Only holders of record of the Company's common stock ("Common Stock") at
the close of business on April 29, 1999 (the "Record Date") are entitled to
notice of and to vote at the Annual Meeting.
RECENT DEVELOPMENTS; PROXY CONTEST
On May 24, 1999, The Monterey Stockholders Group LLC ("Monterey")
announced that it would solicit proxies to elect directors at the Company's
Annual Meeting, in opposition to the directors nominated by the Company's Board
of Directors. On June 1, 1999, Monterey filed preliminary proxy materials with
the Securities and Exchange Commission (the "SEC"). According to these
materials, Monterey proposes that the Company's stockholders elect Monterey's
nominees, Mark T. Smith, George F. Murphy, Jr., Jay Delahanty and Michael D.
Marks, as the directors of the Company at the Annual Meeting.
Your Board of Directors and management believe strongly that electing
Monterey's candidates is contrary to the best interests of the Company's
stockholders. YOUR BOARD OF DIRECTORS RECOMMENDS THAT YOU REJECT MONTEREY'S
CANDIDATES AND VOTE FOR THE BOARD'S NOMINEES ON THE ENCLOSED WHITE PROXY CARD.
PARTICIPANTS ON BEHALF OF THE COMPANY
As a result of the proxy contest initiated against the Company by
Monterey, the rules of the SEC require the Company to provide to its
stockholders certain additional information, including with respect to
participants (as defined in Schedule 14A promulgated pursuant to the Securities
Exchange Act of 1934, as amended).
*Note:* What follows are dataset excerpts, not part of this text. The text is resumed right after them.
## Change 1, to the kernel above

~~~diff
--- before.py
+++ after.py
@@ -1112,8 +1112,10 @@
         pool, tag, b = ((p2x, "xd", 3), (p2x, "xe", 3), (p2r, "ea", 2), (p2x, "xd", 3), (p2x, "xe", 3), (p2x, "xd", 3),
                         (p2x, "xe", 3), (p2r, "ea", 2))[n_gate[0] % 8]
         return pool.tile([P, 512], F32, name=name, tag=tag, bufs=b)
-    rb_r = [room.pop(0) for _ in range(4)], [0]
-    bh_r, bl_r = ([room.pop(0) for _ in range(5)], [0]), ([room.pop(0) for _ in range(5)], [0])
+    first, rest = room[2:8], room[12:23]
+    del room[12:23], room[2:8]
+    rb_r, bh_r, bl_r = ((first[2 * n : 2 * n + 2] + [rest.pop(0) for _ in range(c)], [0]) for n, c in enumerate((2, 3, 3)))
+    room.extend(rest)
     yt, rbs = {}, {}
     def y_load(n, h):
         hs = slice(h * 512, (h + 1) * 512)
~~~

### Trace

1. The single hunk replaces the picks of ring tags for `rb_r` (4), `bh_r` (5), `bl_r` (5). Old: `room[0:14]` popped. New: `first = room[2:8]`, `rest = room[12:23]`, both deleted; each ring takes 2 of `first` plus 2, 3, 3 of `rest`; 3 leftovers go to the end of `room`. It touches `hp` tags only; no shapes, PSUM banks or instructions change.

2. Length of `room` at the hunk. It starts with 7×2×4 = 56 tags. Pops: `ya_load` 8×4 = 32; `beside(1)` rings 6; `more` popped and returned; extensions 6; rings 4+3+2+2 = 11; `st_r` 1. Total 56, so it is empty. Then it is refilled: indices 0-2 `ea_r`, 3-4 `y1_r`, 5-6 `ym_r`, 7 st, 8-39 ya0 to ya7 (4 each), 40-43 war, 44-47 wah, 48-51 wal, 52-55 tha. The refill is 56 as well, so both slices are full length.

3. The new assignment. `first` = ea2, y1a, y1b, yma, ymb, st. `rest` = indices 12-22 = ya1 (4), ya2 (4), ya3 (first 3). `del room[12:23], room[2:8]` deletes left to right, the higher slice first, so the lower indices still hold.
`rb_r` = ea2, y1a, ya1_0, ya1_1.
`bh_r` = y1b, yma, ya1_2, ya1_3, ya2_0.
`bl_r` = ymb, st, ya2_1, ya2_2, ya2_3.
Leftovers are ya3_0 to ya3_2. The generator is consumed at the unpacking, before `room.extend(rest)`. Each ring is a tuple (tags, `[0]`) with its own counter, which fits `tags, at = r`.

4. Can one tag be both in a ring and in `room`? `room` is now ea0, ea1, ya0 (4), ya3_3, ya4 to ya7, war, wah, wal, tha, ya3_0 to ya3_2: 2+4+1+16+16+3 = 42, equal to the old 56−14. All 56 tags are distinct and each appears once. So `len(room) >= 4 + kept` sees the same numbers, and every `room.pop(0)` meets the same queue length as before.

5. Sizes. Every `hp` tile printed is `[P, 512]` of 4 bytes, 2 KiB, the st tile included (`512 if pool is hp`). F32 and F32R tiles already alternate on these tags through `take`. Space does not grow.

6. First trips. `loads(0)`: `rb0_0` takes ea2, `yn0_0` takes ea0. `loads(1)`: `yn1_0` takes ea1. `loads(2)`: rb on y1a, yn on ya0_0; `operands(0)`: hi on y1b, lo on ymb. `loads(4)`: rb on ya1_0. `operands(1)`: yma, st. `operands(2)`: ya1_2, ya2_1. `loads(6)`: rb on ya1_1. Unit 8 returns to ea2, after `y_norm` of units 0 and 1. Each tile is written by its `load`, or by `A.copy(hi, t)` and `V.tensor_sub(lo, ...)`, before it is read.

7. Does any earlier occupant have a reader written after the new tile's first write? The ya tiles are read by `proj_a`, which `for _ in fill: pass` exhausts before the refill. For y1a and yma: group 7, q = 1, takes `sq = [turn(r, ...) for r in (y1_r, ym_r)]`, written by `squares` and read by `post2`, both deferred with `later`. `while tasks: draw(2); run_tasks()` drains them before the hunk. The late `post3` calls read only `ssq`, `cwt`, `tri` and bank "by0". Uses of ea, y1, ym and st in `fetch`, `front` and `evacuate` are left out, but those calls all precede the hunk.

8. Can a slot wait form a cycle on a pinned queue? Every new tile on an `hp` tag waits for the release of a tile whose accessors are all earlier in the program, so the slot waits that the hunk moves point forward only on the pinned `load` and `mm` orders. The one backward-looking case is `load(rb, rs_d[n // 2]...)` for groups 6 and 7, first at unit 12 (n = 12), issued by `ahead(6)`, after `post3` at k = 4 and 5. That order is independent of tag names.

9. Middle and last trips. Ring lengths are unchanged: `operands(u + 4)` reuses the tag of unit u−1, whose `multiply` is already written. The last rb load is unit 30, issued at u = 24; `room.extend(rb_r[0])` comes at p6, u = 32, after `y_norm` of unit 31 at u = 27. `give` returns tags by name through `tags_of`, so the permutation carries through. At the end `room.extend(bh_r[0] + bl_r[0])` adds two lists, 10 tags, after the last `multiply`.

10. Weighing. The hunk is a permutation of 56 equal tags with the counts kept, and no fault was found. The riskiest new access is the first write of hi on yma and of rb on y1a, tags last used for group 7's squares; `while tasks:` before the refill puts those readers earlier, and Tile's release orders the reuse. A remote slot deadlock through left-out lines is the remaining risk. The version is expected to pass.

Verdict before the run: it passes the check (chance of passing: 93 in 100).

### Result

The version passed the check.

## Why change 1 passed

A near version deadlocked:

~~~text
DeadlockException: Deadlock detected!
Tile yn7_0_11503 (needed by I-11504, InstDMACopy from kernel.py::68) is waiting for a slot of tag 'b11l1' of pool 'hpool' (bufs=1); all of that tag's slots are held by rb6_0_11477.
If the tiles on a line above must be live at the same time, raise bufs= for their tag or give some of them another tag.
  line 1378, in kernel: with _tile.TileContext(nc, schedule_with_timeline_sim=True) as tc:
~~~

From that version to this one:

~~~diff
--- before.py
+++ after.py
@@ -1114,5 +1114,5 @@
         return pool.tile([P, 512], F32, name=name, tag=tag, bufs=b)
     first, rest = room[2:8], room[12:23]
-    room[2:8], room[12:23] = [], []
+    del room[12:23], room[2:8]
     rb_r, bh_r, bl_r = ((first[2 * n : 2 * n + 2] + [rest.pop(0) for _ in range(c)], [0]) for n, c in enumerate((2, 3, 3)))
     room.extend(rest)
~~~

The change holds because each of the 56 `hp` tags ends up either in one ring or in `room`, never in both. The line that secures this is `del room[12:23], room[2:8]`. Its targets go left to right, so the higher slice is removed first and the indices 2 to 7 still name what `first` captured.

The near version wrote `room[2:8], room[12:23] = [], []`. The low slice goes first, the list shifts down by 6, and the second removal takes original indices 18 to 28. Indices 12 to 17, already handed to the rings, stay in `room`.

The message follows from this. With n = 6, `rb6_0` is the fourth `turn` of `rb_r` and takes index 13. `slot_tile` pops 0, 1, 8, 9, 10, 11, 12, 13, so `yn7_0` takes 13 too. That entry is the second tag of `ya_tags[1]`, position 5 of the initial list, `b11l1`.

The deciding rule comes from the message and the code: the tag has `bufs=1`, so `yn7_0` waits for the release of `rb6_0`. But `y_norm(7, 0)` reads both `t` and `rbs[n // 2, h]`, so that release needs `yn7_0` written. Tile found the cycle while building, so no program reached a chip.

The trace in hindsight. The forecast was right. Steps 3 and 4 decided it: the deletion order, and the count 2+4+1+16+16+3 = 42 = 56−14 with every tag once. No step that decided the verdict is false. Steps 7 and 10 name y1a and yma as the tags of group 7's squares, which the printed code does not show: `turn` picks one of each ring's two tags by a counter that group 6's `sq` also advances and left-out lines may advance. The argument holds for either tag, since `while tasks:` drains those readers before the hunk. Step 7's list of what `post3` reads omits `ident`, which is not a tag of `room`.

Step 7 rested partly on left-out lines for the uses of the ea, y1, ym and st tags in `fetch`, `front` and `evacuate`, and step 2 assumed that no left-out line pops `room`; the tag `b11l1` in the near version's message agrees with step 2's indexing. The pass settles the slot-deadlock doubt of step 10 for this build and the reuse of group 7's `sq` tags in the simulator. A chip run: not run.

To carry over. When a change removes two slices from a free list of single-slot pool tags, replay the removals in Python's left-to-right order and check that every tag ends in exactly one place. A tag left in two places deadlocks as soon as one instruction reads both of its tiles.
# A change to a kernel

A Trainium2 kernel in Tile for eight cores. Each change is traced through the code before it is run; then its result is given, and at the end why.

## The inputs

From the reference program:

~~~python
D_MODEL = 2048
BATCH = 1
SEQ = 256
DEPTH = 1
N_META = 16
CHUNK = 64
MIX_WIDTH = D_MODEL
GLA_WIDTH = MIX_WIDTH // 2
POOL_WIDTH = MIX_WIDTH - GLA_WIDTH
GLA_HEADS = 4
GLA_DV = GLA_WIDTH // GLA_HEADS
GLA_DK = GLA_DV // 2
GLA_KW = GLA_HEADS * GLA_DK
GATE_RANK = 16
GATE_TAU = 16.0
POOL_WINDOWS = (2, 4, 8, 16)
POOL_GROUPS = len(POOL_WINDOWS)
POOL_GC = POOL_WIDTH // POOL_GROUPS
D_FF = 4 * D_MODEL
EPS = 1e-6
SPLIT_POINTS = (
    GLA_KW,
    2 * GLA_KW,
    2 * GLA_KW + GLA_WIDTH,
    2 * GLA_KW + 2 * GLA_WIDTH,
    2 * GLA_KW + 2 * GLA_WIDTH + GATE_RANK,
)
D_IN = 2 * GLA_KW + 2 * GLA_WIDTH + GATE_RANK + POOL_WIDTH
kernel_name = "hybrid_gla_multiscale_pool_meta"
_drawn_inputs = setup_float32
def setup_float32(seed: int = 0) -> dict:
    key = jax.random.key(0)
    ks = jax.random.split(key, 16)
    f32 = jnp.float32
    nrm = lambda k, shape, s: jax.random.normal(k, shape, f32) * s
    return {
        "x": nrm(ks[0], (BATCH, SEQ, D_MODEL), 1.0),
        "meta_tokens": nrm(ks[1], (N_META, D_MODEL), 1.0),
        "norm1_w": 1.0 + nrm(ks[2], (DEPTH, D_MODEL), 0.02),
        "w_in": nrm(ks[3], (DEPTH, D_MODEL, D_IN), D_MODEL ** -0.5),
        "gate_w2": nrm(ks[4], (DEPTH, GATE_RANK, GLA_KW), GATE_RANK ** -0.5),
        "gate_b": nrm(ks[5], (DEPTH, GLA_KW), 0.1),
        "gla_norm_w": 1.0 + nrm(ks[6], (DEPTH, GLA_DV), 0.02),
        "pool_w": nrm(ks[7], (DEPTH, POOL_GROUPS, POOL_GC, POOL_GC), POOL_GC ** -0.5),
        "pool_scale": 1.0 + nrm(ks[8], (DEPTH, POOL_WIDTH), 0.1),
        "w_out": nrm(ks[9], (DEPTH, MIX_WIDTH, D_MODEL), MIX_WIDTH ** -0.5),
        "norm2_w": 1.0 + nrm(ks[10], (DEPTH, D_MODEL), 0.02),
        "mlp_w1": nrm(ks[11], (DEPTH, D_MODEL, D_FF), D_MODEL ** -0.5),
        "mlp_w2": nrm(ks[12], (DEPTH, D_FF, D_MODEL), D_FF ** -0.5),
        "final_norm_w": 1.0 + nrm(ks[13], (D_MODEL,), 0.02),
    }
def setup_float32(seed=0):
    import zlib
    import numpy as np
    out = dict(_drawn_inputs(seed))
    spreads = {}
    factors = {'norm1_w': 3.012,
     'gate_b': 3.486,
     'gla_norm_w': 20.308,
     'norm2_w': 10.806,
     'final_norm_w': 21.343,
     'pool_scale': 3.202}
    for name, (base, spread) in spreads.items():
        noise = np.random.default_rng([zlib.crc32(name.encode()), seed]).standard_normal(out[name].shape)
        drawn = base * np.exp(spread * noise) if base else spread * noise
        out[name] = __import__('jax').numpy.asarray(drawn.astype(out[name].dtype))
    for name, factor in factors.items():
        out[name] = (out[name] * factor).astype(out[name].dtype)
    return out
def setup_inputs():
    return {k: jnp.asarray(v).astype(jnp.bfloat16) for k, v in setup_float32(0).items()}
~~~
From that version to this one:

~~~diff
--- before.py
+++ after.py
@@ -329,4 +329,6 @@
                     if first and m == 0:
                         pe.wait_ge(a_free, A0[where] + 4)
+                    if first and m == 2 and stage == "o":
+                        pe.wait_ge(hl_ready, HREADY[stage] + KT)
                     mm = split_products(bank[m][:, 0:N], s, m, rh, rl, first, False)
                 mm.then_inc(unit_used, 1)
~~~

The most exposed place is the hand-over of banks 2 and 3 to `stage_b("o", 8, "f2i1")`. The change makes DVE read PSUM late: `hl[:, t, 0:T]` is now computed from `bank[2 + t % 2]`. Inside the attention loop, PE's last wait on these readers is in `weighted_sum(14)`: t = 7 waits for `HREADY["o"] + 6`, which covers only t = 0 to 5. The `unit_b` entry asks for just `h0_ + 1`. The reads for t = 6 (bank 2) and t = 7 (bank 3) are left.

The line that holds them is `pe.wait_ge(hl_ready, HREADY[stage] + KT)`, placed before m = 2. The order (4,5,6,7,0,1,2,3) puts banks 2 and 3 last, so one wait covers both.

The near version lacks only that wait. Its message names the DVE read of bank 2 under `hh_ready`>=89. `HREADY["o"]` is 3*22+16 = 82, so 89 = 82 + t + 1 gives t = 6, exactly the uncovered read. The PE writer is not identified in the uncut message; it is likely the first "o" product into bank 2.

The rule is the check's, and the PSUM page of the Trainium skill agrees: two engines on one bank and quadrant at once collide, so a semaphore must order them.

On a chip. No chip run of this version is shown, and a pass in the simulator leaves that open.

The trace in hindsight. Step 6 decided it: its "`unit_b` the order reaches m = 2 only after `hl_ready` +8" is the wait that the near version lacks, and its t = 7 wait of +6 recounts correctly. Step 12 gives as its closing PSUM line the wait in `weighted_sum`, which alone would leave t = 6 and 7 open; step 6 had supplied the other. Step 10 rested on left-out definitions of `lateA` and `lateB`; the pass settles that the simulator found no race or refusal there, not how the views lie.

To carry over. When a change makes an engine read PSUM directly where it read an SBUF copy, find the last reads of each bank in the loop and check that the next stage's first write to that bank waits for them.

Pursuant to those rules, the members of the
Board of Directors are, and certain employees and agents of the Company may be
deemed to be, participants. Unless otherwise indicated below, the address of the
participants described below is the address of the Company's principal executive
offices. Except as indicated below, no participant has purchased or sold or
otherwise acquired or disposed of any shares of Common Stock of the Company in
the last two years. Information with respect to the participant's beneficial
ownership of the Company's Common Stock is as of June 1, 1999, but does not
reflect the Company's recent one-for-seven reverse stock split.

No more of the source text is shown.